Cette seconde édition comporte deux préface, dont une de Zola lui-même. Celui-ci a exprimé le besoin de défendre son texte vis-à-vis de la critique d'alors et de le présenter non comme ce qu'il est à mes yeux, un roman d'amour, de passion frisant la folie mais comme une analyse critique de deux caractères qui, en se rencontrant, explosent littéralement comme pourraient le faire la poudre et le feu. Il s'agit sans doute d'une compromission d'époque, Zola devant avant tout vivre de son talent, mais, à l'aune de l'histoire, je voudrais souligner qu'il s'agit à tout le moins d'un vrai roman d'amour car le détachement qui caractériserait le chirurgien ou le spectateur et dont Zola se prévaut, est absent.

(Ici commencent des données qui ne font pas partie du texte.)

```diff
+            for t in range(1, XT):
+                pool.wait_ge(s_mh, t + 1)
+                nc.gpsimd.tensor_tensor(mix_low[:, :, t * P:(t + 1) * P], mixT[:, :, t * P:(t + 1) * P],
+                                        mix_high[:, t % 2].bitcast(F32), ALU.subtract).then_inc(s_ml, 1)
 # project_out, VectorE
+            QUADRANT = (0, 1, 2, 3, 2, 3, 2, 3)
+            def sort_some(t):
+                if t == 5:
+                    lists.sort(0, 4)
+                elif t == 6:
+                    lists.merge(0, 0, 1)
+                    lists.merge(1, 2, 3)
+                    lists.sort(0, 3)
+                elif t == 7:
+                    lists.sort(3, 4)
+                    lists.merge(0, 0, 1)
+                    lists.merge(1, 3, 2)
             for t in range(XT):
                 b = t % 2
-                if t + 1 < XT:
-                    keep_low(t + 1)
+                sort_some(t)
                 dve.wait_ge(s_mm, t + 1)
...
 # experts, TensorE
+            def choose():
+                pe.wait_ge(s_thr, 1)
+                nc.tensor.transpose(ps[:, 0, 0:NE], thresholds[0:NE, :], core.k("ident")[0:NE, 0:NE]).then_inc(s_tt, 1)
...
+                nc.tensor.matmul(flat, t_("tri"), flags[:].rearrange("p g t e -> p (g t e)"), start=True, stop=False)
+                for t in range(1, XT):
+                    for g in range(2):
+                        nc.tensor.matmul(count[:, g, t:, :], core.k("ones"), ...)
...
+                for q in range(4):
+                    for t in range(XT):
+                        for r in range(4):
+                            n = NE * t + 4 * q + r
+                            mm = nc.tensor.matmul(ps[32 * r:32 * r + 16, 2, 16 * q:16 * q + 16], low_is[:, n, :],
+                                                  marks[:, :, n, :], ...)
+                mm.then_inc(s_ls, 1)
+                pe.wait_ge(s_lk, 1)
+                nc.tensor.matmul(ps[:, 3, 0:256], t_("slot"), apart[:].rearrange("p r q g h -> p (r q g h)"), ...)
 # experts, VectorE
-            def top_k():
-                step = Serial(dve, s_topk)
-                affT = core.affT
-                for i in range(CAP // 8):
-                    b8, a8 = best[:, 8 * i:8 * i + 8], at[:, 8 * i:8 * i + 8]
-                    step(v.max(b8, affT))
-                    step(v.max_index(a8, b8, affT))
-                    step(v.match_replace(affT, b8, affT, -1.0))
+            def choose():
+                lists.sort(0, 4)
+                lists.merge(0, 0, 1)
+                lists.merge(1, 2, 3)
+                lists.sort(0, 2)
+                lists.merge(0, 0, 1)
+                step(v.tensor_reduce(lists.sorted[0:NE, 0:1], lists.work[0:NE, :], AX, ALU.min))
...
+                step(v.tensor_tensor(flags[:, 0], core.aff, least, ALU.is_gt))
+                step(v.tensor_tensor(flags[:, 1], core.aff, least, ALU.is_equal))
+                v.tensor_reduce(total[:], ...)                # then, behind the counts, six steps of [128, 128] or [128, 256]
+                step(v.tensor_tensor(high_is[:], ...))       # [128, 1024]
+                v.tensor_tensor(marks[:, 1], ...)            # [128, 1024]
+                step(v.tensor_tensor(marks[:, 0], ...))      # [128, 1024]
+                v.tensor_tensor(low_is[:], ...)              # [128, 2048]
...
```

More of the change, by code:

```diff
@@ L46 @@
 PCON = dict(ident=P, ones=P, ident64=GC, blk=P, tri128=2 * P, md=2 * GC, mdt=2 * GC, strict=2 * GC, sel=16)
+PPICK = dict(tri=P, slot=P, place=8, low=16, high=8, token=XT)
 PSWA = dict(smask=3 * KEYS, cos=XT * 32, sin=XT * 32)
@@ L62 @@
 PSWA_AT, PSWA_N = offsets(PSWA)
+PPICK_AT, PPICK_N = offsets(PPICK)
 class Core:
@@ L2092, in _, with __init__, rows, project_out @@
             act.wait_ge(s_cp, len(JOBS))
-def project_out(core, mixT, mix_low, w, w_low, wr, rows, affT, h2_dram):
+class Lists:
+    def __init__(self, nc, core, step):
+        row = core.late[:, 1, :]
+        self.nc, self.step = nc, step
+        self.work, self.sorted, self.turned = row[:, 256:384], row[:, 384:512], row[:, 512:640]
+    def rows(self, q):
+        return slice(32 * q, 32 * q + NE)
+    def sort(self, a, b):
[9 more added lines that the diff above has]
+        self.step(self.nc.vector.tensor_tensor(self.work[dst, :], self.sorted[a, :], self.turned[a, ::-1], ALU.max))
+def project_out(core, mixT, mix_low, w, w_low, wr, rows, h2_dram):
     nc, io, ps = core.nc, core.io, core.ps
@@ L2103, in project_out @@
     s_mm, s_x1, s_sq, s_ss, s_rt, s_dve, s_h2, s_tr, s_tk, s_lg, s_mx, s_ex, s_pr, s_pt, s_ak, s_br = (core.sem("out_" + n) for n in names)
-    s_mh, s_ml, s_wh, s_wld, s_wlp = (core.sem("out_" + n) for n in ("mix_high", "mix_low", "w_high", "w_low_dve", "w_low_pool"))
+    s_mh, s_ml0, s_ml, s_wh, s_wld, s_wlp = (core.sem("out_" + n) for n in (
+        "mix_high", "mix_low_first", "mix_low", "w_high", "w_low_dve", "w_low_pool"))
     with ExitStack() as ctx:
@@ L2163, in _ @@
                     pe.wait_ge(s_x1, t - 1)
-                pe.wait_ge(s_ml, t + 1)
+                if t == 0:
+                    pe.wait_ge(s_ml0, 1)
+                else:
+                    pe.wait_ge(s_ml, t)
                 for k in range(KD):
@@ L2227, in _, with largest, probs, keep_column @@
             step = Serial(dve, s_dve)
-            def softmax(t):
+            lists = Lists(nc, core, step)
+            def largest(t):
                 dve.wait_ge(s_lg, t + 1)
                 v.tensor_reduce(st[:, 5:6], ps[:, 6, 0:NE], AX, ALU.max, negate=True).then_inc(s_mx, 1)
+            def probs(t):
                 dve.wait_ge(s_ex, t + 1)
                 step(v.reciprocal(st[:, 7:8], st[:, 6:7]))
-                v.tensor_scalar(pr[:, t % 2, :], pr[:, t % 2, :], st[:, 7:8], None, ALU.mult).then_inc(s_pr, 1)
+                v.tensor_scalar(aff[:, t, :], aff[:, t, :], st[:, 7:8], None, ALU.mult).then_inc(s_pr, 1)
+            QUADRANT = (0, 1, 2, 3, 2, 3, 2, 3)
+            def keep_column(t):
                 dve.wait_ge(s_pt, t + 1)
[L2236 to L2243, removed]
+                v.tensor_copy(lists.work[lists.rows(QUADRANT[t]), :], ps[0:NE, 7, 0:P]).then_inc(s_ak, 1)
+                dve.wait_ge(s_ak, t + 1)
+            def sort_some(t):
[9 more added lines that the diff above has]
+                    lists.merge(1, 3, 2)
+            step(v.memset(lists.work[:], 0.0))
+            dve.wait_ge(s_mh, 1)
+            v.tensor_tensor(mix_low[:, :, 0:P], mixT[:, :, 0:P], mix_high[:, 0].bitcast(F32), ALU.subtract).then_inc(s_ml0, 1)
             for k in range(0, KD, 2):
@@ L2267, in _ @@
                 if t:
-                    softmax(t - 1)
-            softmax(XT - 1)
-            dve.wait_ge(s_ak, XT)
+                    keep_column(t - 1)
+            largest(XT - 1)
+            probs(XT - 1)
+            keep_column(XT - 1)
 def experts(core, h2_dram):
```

Vous trouverez également dans cette édition une préface de Françoise Xénakis, texte d'une banalité affligeante et naturellement très en deçà de la production du maître. Celle-ci nous dépeint sa rencontre avec le roman et sa redécouverte avec la sagesse de l'âge. Il s'agit, à n'en point douter, d'un exercice d'un très grand orgueil et, quiconque connaît son propre talent et sait rester à sa place aurait gentiment décliner l'invitation de l'éditeur à réaliser cette préface car il n'appartient pas à une mouche de juger un aigle.
Je distinguerai l'ouvrage en deux parties assez distinctes, l'une traitant de la découverte de l'amour, l'autre des conséquences du meurtre du mari par les adultères.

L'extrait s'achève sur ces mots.